*** Opening Provided records ***

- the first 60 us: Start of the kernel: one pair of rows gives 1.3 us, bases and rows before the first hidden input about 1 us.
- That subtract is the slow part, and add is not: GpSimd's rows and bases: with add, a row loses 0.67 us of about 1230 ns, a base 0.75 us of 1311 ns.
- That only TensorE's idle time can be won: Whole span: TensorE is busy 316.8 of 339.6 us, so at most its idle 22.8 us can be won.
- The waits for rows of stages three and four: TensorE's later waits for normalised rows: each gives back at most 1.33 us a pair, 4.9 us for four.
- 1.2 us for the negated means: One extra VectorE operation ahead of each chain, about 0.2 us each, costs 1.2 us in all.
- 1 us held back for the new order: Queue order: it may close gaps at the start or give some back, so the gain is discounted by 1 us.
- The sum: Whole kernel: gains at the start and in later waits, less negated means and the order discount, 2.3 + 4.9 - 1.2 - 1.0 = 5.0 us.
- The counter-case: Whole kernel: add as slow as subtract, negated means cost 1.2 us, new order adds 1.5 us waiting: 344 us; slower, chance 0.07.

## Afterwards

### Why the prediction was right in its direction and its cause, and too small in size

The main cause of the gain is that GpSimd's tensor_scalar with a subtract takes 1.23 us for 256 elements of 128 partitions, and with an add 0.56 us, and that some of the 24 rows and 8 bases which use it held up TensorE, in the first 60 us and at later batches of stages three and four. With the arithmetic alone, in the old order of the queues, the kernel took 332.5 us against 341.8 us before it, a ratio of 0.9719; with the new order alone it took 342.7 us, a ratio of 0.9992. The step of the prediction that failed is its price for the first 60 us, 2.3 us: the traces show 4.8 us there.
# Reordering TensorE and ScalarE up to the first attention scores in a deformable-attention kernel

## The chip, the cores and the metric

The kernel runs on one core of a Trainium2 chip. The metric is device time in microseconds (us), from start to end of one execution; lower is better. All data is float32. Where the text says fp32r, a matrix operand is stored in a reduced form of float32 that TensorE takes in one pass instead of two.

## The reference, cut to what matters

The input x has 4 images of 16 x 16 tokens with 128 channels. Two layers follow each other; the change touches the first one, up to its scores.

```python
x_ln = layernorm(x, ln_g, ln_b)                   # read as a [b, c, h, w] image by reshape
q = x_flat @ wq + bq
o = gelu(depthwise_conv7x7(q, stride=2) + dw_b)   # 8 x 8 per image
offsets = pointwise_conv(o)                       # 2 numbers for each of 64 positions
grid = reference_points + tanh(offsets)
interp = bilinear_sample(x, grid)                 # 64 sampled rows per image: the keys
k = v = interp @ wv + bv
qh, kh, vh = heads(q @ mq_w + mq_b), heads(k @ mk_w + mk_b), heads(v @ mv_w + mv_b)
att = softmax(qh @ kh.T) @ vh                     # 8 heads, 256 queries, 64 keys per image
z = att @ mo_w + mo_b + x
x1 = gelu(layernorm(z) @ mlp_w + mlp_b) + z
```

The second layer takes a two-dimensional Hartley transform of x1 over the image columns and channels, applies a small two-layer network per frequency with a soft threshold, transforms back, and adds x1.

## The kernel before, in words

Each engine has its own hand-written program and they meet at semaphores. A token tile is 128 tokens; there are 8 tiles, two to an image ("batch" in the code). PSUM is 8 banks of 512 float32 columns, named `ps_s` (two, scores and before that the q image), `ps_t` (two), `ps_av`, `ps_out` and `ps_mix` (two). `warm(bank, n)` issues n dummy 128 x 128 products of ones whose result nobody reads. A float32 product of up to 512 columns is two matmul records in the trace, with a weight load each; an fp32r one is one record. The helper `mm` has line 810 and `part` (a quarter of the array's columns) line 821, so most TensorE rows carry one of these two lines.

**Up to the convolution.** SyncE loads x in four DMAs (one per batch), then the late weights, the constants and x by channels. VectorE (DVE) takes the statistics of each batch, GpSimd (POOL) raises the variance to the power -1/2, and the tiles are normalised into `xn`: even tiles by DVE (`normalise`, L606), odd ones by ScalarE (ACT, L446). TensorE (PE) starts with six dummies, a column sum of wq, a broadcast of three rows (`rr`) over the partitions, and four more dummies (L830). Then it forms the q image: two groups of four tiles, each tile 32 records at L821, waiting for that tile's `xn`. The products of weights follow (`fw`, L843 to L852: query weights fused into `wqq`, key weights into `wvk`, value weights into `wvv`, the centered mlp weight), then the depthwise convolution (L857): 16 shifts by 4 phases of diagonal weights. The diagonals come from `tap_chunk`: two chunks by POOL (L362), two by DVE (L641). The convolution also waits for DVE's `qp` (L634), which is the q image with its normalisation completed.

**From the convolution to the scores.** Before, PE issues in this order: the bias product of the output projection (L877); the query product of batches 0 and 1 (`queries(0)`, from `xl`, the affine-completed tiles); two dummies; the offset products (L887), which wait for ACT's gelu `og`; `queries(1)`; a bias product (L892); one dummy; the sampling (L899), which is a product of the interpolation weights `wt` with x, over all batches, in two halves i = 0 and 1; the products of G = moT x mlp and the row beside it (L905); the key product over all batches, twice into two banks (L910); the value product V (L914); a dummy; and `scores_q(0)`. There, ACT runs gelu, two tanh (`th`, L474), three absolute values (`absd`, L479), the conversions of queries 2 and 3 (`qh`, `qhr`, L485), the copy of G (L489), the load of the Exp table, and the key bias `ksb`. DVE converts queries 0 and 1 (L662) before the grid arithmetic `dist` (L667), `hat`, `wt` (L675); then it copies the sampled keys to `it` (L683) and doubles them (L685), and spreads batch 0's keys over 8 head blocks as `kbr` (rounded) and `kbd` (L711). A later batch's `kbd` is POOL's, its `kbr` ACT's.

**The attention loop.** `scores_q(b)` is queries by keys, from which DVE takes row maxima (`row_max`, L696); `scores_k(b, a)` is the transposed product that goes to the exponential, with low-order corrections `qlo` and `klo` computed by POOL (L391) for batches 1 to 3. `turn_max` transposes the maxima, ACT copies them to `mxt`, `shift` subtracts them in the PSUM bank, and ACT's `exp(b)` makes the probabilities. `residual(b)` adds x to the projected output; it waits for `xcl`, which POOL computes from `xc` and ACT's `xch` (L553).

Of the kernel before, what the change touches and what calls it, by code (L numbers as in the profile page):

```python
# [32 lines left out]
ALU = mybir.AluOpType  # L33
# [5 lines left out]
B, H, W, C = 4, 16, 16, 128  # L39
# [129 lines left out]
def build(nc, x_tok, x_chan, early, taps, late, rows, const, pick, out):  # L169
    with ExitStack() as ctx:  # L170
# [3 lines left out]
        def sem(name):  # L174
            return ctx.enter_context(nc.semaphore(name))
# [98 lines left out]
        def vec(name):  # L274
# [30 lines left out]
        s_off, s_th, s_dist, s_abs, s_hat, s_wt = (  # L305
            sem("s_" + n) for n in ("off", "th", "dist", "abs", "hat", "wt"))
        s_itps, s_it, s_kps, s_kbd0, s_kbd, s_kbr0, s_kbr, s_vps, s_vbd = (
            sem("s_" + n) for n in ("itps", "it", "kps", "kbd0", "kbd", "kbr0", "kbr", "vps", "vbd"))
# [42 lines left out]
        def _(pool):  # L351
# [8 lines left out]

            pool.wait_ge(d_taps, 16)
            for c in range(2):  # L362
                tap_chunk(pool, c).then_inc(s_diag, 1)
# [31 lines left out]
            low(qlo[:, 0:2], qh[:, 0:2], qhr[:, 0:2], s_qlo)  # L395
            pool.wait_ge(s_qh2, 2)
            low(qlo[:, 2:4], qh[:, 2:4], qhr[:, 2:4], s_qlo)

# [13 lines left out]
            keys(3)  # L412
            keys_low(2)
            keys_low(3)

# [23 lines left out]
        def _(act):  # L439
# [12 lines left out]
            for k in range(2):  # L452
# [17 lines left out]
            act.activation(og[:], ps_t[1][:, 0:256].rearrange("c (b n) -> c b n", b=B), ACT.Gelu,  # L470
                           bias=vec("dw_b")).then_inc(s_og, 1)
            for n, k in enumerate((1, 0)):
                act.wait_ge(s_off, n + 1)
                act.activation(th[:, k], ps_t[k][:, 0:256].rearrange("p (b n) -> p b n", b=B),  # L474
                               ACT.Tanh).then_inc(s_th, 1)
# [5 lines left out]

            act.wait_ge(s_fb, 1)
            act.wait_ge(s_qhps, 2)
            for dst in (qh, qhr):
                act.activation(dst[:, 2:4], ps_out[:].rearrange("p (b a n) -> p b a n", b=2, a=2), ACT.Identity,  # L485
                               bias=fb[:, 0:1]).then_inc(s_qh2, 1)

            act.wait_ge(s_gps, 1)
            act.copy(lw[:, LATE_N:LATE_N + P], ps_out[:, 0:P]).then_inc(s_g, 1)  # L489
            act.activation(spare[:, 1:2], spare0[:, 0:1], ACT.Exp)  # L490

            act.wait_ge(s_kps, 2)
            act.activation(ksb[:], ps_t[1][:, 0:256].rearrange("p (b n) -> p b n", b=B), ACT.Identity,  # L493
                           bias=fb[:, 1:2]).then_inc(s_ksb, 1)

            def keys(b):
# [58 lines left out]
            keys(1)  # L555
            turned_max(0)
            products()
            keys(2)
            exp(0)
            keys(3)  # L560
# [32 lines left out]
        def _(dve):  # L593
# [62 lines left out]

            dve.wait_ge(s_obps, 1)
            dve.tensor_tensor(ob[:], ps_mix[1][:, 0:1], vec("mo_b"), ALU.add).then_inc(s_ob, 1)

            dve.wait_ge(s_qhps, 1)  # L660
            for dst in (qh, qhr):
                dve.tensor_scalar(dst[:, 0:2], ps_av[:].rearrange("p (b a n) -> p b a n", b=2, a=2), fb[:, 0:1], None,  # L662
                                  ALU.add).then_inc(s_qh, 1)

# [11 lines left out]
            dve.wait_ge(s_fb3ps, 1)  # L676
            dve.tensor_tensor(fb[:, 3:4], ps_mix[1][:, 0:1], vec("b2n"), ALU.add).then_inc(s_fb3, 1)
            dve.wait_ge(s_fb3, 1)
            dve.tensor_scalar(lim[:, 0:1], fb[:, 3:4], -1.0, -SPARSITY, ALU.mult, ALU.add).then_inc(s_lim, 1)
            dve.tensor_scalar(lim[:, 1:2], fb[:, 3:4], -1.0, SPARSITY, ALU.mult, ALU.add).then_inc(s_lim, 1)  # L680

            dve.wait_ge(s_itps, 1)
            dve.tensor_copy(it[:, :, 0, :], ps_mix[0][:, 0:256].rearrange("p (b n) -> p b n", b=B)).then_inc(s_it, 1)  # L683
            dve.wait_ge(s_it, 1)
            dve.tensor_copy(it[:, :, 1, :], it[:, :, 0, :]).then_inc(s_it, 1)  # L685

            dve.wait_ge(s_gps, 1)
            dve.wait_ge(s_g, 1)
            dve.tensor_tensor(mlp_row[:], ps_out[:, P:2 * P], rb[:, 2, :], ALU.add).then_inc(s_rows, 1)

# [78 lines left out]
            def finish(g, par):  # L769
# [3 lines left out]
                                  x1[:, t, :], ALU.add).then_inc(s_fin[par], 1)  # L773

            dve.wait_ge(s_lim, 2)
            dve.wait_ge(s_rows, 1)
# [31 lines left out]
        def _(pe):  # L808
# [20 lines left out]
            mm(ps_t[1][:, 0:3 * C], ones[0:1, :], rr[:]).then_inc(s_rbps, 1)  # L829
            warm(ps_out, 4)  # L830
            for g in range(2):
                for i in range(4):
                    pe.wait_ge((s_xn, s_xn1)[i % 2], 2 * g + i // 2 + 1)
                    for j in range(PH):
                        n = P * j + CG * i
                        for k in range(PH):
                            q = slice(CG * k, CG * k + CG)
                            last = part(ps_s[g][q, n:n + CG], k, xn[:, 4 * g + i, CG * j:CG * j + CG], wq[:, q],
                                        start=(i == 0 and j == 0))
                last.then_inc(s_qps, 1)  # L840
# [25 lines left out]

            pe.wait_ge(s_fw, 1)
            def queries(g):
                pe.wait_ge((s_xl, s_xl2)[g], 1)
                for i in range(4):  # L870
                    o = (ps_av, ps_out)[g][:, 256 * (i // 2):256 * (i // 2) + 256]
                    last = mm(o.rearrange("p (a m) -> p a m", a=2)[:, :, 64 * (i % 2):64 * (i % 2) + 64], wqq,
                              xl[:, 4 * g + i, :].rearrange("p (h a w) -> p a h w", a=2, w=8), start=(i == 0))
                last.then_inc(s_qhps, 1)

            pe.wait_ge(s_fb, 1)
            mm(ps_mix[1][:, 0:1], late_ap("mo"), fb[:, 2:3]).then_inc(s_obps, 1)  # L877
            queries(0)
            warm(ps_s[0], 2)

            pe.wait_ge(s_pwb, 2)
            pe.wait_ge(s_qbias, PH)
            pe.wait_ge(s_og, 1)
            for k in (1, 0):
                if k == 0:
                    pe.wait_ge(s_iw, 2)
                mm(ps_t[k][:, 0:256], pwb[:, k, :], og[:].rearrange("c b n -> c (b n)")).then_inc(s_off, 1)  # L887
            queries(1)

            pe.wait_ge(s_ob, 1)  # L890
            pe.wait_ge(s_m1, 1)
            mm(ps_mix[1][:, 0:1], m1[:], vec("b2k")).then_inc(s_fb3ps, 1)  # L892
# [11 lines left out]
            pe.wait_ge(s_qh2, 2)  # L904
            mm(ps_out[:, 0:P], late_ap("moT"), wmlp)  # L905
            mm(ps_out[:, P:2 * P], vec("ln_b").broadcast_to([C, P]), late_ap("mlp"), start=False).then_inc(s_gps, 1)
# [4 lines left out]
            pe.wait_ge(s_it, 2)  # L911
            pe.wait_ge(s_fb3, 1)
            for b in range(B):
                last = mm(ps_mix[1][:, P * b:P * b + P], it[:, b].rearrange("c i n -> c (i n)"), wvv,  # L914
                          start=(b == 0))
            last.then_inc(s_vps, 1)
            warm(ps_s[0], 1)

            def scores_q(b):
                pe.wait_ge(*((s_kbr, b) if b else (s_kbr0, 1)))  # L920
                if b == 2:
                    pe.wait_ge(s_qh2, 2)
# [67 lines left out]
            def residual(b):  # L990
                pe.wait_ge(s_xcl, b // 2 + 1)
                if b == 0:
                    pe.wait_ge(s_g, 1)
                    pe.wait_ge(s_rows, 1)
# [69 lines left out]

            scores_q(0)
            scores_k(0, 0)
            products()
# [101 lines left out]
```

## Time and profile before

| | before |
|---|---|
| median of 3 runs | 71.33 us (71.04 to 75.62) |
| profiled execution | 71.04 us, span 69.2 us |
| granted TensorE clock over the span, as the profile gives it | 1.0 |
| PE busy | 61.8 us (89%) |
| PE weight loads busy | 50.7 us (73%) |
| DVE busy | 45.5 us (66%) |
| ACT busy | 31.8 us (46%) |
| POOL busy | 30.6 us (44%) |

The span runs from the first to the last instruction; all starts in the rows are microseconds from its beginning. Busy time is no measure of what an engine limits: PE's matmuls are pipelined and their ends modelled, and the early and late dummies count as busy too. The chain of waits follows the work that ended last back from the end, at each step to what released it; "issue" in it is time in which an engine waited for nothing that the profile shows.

*** Closing Provided records ***

● Task item: Beginning at the first line above, repeat exactly until the line containing "### Why the", which is included.

● Response area:
- the first 60 us: Start of the kernel: one pair of rows gives 1.3 us, bases and rows before the first hidden input about 1 us.
- That subtract is the slow part, and add is not: GpSimd's rows and bases: with add, a row loses 0.67 us of about 1230 ns, a base 0.75 us of 1311 ns.
- That only TensorE's idle time can be won: Whole span: TensorE is busy 316.8 of 339.6 us, so at most its idle 22.8 us can be won.
- The waits for rows of stages three and four: TensorE's later waits for normalised rows: each gives back at most 1.33 us a pair, 4.9 us for four.
- 1.2 us for the negated means: One extra VectorE operation ahead of each chain, about 0.2 us each, costs 1.2 us in all.
- 1 us held back for the new order: Queue order: it may close gaps at the start or give some back, so the gain is discounted by 1 us.
- The sum: Whole kernel: gains at the start and in later waits, less negated means and the order discount, 2.3 + 4.9 - 1.2 - 1.0 = 5.0 us.
- The counter-case: Whole kernel: add as slow as subtract, negated means cost 1.2 us, new order adds 1.5 us waiting: 344 us; slower, chance 0.07.

## Afterwards

### Why the prediction was right in its direction and its cause, and too small in size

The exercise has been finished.